Si è concluso con il Living Lab finale il progetto europeo CO2 Pacman, finanziato dal programma Interreg Euro-MED e coordinato dall’Università di Siena. Tre giorni di confronto e co-progettazione che hanno coinvolto sindaci elbani, Regione Toscana, Parco Nazionale Arcipelago Toscano, partner internazionali e comunità locale.
Al centro del lavoro l’analisi delle emissioni dell’isola, pari a circa 135 mila tonnellate di CO2 equivalente all’anno, e la definizione di strategie concrete per ridurle. Tra le soluzioni emerse, un forte orientamento verso le energie rinnovabili, in particolare fotovoltaico ed eolico, con impianti di dimensioni contenute e, per quanto riguarda l’eolico, preferibilmente in mare.
Un percorso costruito non solo su dati scientifici, ma anche sulla partecipazione diretta della comunità. “Abbiamo fatto in questi giorni degli incontri anche con i sindaci, con gli amministratori locali e con altri stakeholder per capire qual è la propensione degli abitanti dell’Elba verso la neutralità climatica”, spiega il professor Simone Bastianoni dell’Università di Siena, coordinatore scientifico del progetto.
Dai risultati emerge un territorio consapevole e orientato al cambiamento. “Le azioni che hanno avuto più effetto sono quelle energetiche, come fotovoltaico ed eolico, ma anche le auto elettriche e i camion elettrici hanno fatto la loro parte”, aggiunge Bastianoni, sottolineando come la transizione passi da un insieme di interventi e non da una singola misura.

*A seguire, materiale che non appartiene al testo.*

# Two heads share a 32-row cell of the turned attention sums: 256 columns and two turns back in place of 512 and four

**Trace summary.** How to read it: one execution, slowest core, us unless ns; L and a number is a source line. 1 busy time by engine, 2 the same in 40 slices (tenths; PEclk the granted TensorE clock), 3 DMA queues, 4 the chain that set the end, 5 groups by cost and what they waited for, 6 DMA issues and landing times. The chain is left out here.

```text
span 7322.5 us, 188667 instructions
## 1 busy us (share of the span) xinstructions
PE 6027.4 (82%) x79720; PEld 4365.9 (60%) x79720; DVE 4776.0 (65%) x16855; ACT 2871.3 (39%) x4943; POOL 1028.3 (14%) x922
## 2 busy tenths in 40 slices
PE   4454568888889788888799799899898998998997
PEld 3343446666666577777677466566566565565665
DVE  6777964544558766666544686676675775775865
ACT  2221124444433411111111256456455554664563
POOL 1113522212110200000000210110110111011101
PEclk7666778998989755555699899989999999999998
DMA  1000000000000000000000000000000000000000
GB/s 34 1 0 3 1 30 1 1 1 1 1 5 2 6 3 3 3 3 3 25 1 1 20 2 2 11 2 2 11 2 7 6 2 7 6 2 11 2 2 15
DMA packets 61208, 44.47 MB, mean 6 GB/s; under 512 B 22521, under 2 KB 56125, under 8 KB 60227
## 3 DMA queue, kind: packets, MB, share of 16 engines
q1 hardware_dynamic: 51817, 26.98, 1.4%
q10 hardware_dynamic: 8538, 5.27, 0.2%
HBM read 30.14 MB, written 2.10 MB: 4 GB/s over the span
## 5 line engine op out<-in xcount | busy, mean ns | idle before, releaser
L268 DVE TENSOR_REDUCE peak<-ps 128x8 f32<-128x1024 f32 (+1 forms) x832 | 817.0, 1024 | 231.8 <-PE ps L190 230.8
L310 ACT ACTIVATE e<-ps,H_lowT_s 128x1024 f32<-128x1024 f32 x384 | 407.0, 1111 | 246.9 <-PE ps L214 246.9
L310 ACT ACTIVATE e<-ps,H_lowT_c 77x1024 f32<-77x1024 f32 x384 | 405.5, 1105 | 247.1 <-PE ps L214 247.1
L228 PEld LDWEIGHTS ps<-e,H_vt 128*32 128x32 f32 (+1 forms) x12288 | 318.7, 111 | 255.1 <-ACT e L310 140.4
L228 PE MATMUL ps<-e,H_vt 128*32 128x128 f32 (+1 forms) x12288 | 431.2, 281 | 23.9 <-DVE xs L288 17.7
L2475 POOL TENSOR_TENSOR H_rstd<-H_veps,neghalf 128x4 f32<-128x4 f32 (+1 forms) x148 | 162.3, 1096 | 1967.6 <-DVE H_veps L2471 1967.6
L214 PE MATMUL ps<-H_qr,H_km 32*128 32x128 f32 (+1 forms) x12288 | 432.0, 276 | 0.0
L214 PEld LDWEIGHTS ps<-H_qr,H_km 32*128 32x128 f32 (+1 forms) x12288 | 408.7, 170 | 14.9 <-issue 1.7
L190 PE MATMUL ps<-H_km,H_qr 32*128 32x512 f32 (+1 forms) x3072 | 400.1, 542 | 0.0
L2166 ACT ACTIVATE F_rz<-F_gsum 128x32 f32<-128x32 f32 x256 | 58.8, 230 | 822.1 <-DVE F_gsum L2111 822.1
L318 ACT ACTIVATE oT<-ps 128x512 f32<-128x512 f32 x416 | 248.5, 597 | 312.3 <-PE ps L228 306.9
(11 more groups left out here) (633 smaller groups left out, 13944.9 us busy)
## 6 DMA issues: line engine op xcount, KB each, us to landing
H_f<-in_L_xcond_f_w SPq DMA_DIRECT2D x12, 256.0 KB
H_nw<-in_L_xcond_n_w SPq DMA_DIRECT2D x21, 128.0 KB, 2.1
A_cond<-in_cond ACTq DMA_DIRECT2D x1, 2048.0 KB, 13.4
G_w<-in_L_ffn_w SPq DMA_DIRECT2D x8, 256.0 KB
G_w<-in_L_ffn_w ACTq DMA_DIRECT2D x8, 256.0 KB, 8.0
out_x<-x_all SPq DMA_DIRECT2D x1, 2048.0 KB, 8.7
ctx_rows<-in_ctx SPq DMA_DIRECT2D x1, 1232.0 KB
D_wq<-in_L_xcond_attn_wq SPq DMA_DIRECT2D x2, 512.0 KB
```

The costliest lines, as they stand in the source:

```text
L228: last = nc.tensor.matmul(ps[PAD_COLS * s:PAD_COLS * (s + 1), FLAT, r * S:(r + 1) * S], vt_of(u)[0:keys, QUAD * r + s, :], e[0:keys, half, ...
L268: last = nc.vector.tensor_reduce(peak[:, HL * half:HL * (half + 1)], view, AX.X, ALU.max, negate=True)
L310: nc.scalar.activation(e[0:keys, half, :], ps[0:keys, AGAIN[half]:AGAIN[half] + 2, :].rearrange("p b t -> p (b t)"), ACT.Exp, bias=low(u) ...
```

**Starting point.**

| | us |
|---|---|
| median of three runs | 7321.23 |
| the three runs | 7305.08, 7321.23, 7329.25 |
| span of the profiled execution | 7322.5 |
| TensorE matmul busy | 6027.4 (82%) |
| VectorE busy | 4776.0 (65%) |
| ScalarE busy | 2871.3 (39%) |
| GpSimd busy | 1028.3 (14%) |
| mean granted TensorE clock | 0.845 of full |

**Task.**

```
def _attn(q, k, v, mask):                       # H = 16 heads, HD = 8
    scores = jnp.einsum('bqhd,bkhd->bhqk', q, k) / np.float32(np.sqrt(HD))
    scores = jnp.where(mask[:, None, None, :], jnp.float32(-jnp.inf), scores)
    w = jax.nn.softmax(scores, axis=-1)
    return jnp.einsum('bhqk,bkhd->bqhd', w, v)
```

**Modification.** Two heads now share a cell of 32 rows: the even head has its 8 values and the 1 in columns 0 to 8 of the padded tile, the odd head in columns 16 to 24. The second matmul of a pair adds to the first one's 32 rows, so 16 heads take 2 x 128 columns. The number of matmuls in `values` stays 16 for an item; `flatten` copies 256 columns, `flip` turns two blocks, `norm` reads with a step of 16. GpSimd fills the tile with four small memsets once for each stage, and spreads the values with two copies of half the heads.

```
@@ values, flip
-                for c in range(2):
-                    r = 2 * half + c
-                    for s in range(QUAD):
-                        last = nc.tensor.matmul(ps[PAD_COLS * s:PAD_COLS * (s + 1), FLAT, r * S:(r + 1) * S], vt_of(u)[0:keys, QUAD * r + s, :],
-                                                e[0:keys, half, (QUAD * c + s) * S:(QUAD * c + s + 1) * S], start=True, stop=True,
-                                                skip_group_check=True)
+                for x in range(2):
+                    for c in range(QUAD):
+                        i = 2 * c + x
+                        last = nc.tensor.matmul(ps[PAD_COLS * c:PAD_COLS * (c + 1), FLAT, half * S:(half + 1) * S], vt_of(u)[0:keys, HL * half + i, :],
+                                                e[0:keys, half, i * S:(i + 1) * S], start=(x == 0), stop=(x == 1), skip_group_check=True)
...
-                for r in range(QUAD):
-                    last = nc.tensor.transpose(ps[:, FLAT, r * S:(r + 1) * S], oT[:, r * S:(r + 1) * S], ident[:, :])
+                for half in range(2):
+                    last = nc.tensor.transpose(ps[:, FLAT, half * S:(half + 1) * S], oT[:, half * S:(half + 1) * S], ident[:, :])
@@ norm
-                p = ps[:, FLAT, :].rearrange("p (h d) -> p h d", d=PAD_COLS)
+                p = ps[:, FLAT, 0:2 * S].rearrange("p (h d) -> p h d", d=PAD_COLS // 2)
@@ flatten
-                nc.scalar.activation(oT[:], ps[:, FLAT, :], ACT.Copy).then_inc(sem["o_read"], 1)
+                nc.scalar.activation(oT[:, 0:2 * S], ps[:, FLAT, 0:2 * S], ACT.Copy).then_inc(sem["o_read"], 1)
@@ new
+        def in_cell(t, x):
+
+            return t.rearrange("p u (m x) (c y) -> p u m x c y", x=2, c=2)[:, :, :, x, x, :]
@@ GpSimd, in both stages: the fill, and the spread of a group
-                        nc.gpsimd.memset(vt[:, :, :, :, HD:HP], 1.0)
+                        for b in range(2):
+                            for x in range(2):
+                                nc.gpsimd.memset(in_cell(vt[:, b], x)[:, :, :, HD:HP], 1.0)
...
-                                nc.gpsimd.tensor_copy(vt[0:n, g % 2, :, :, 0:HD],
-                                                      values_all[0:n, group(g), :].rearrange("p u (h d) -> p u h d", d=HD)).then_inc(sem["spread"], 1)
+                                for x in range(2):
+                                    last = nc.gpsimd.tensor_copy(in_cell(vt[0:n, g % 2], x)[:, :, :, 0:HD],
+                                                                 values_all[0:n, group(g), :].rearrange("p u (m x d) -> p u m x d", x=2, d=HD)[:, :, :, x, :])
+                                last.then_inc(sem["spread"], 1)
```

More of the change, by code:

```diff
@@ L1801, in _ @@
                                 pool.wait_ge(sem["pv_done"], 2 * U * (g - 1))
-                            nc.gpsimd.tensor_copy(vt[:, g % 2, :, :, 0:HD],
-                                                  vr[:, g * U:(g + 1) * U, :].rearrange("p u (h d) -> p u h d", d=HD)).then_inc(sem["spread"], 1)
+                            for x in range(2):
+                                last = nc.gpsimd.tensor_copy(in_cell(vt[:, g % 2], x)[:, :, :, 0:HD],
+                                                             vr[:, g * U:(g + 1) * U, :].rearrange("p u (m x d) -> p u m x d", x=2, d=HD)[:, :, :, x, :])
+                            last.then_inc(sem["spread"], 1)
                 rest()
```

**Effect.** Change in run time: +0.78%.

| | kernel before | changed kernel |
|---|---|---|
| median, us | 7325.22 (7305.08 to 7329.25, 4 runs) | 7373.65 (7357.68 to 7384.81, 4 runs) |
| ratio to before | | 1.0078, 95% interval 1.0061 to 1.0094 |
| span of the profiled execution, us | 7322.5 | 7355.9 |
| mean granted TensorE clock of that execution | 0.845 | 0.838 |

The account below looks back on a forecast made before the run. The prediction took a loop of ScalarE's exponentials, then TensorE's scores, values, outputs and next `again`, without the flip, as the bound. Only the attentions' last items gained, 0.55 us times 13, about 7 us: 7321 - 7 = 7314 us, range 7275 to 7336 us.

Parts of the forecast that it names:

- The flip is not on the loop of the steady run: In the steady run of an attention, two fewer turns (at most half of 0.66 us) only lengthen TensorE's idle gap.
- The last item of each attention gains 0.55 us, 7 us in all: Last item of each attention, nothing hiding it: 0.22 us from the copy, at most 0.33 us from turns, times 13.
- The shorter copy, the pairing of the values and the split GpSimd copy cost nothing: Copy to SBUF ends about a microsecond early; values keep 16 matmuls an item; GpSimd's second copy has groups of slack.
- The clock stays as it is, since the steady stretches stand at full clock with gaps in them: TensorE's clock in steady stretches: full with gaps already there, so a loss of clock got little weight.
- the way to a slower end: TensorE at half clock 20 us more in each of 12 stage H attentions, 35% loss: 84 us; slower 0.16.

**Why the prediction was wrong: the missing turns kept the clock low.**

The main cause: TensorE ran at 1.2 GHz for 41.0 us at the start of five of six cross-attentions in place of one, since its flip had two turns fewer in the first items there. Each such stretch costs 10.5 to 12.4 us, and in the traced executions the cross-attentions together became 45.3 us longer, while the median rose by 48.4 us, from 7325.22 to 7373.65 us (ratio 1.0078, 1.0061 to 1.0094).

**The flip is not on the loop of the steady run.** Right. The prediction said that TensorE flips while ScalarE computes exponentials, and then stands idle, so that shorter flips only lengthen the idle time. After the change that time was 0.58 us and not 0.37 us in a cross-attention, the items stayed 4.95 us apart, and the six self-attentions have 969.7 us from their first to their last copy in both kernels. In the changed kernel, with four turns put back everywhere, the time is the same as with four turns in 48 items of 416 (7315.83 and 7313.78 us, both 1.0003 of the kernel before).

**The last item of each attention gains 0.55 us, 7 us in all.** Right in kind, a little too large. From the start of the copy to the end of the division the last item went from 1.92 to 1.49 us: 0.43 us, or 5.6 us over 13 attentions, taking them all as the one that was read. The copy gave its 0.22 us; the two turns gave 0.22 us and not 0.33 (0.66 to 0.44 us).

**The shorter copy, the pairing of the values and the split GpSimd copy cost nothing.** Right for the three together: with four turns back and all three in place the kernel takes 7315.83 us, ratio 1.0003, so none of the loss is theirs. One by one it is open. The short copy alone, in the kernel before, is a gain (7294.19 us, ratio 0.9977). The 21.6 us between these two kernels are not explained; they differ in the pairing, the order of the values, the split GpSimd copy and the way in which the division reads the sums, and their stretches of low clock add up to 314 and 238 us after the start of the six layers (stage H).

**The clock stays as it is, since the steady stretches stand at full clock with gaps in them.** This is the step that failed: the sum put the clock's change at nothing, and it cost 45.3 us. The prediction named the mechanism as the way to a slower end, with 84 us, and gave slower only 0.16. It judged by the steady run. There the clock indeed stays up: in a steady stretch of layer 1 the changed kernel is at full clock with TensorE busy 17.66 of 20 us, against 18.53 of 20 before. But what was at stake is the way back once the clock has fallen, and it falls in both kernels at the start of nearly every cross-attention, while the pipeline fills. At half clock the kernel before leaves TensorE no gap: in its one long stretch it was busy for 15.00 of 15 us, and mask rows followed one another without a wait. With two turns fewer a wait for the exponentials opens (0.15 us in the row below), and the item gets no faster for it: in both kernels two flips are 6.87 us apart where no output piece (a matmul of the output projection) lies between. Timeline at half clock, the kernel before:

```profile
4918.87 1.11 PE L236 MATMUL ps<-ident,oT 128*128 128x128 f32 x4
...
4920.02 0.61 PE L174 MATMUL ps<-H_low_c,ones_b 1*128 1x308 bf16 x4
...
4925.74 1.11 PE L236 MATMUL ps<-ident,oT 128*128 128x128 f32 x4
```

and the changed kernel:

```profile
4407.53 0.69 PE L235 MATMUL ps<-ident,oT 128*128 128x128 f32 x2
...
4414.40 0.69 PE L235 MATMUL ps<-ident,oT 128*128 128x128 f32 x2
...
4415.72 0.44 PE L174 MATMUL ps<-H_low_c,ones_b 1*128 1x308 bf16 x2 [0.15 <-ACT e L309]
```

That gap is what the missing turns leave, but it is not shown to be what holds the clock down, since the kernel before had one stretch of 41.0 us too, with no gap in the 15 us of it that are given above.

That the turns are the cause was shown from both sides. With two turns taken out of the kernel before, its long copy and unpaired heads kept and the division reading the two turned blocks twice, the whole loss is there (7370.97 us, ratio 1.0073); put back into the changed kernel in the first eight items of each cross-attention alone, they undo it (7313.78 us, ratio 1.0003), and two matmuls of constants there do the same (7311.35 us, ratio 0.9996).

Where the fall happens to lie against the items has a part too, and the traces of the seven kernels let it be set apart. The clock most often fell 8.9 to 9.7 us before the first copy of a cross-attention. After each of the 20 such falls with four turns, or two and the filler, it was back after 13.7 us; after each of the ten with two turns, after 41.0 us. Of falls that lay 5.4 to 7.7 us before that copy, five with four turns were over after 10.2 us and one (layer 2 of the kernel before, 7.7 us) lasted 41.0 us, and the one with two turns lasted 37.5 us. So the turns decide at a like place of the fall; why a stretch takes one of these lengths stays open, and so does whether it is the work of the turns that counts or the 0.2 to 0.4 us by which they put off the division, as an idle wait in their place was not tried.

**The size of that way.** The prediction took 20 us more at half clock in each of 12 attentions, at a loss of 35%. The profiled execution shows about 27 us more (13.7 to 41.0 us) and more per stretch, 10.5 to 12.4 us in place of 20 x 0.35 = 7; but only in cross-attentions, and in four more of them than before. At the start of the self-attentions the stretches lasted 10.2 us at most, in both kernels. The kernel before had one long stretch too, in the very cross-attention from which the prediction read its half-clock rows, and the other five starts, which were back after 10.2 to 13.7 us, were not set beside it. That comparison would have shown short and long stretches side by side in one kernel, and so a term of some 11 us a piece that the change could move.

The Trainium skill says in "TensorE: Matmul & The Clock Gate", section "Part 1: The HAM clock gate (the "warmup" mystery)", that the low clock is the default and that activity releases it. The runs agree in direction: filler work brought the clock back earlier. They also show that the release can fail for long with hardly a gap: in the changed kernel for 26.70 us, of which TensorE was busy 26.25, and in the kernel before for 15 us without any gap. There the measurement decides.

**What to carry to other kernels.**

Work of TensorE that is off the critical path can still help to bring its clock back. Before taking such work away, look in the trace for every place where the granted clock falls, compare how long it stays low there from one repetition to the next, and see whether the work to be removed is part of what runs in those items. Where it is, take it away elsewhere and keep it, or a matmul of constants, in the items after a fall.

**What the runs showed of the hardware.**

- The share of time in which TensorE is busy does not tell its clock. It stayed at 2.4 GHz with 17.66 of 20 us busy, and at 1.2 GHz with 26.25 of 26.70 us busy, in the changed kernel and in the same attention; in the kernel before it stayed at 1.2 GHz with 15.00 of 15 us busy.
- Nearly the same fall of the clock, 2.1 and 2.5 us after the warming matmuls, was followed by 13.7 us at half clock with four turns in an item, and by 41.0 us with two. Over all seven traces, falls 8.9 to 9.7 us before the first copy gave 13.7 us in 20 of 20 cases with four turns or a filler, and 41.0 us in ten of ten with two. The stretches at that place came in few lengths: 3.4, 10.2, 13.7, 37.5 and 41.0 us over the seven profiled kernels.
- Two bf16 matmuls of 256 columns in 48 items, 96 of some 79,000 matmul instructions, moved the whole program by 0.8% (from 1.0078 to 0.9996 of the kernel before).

Spazio anche alla mobilità sostenibile e alla gestione integrata di acqua e rifiuti, in un percorso che mette insieme innovazione tecnologica e scelte quotidiane.
Il progetto, che coinvolge partner di sette Paesi europei, proseguirà ora nelle altre isole pilota, tra Croazia e Grecia, con l’obiettivo di trasferire modelli e soluzioni sviluppate all’Elba.
L’isola si propone così come laboratorio mediterraneo della transizione ecologica, con l’obiettivo di tradurre le indicazioni emerse in una roadmap operativa per la neutralità climatica.